Each school district asked voters to approve a 37-year property tax to pay for part of school construction, so they could leverage a multimillion-dollar “state share” from the Ohio Facilities Construction Commission in the future.

Franklin schools

The Warren County Board of Elections said all Franklin precincts had reported at 10 p.m., and the schools' bond request was ahead by a 55-45 ratio. Some late arriving mail ballots will still be counted, but the bond is ahead by almost 2,000 votes out of 9,500 total, making a change in result highly unlikely.

Franklin hopes to use the local bond funds to build a new high school by fall 2023 and renovate the existing high school into a middle school. A few years later, it would use the state funds to replace its five elementary schools and one early childhood center with three new elementaries.

The Warren County auditor certified Franklin’s ballot issue at 6.52 mills, which would cost the owner of a $100,000 home $228 a year. But Franklin Schools Superintendent Mike Sander said the district has vowed to collect no more than 4.95 mills, which would cost $174 annually on that $100,000 home.

Xenia schools

With 57% of all possible registered voters' ballots counted at 10 p.m., voters were rejecting Xenia schools' bond request, by a 52.5 to 47.5 ratio.

Xenia’s 2.6-mill bond issue would generate $36 million for construction of a replacement for Warner Middle School, costing residents an estimated $91 per year for a $100,000 home. Superintendent Gabe Lofton said the estimated $16 million state share later would either be used to pay off that debt, or pay for renovation of Xenia High School.

In 2009, Xenia voters approved a bond issue that paid for five new elementary schools. But in 2016-17, when the district asked voters for another bond to build a new middle school-high school complex, they were rejected three times.

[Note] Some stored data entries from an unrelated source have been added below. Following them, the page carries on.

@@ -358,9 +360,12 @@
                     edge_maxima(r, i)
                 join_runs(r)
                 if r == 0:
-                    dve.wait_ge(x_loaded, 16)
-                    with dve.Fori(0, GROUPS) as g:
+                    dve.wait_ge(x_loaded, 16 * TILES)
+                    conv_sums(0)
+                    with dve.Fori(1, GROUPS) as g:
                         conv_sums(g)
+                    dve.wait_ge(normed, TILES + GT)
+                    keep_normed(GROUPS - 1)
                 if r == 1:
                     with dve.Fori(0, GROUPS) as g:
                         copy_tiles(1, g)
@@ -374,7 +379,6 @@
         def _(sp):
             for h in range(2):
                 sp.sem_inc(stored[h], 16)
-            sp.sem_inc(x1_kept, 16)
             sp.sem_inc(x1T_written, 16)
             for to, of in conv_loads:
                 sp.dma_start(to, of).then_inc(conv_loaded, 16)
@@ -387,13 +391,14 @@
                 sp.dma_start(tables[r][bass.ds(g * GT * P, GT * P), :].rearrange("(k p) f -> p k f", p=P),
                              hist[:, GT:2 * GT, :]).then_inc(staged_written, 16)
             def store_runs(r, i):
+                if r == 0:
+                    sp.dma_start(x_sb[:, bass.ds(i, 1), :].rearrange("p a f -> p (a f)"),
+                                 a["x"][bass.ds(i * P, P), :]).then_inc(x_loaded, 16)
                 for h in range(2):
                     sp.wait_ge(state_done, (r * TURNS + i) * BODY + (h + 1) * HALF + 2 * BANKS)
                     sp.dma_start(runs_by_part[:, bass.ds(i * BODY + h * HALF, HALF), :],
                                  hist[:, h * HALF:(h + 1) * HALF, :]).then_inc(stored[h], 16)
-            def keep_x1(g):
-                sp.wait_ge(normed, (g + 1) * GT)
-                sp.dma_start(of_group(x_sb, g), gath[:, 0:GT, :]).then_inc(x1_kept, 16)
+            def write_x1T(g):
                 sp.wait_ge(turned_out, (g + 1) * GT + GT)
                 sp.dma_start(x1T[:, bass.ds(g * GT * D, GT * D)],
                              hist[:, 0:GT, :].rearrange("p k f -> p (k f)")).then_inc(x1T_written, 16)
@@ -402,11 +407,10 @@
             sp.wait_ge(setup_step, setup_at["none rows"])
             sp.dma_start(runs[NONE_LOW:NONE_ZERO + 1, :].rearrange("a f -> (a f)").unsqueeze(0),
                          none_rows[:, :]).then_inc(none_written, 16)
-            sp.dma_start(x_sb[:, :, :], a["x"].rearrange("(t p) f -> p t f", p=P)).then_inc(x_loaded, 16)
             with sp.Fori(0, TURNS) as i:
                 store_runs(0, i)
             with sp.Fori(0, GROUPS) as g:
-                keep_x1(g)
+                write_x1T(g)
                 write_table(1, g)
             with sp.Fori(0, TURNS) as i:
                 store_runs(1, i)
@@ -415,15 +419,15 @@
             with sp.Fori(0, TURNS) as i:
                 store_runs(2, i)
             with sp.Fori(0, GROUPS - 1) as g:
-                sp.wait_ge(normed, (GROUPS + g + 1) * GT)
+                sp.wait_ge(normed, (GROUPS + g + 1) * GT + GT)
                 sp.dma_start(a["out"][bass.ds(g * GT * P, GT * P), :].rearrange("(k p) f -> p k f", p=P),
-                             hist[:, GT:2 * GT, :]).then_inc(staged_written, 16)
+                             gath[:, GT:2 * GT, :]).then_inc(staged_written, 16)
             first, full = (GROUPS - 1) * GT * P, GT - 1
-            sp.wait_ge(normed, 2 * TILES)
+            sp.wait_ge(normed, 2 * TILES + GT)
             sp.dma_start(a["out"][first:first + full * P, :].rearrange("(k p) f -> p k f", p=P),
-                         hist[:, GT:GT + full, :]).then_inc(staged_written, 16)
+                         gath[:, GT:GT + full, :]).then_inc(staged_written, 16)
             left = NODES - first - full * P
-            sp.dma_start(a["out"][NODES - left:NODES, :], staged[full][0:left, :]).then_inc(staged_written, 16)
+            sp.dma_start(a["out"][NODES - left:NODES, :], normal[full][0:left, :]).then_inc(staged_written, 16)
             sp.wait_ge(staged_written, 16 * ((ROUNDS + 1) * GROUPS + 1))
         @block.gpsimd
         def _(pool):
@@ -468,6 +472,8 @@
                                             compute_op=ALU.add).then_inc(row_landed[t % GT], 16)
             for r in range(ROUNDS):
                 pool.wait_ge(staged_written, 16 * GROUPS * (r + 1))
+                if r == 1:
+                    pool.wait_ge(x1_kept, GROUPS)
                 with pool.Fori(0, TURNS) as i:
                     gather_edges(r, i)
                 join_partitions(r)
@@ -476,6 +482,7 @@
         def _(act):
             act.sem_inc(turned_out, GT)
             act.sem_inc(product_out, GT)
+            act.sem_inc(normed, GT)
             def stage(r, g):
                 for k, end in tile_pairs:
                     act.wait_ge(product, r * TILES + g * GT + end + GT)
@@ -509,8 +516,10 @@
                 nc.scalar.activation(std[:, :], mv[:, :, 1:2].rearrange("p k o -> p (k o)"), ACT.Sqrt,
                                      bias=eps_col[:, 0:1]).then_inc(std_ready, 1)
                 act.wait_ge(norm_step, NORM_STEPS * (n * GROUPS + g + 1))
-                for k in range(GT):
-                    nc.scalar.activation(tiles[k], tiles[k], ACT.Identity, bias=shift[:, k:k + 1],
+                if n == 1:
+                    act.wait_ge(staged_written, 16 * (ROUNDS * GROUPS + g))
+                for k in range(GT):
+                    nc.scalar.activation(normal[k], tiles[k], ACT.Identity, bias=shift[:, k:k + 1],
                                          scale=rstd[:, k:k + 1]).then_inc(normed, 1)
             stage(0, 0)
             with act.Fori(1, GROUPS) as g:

Lofton said the new request is only to replace the 58-year-old middle school (on land between Warner and Arrowood Elementary) because a two-year community input process identified that as the district’s biggest need.

Fairborn schools

With only 41% of all possible registered voters' ballots counted at 10 p.m., voters were solidly approving Fairborn schools' bond request, by a 55-45 ratio.

Fairborn’s 5.83-mill combo bond/levy is estimated to cost the owner of a $100,000 home $204 per year, with the proceeds funding construction of a $65 million to $70 million high school, performing arts center and athletic complex. Fairborn officials say they would eventually use the estimated $33 million in state money to build a new middle school.

In 2016, Fairborn voters approved a separate bond issue to build a new primary school, which opened this year, and an intermediate school, which is starting construction.

Fairborn schools' goal would be to build the new high school (along the east side of I-675), then close the 68-year-old Baker Middle School and move those students to the 1970-era high school until the new middle school could be built near the new high school.

Renewal levies

According to partial, early results, voters were approving all six renewal levies that schools put on the ballot Tuesday. Those levies were in Northmont, West Carrollton, Milton-Union, New Lebanon, Greeneview and the Miami Valley Career Tech Center.

Renewal levies do not increase residents' tax rates, but do extend existing taxes for a longer period of time.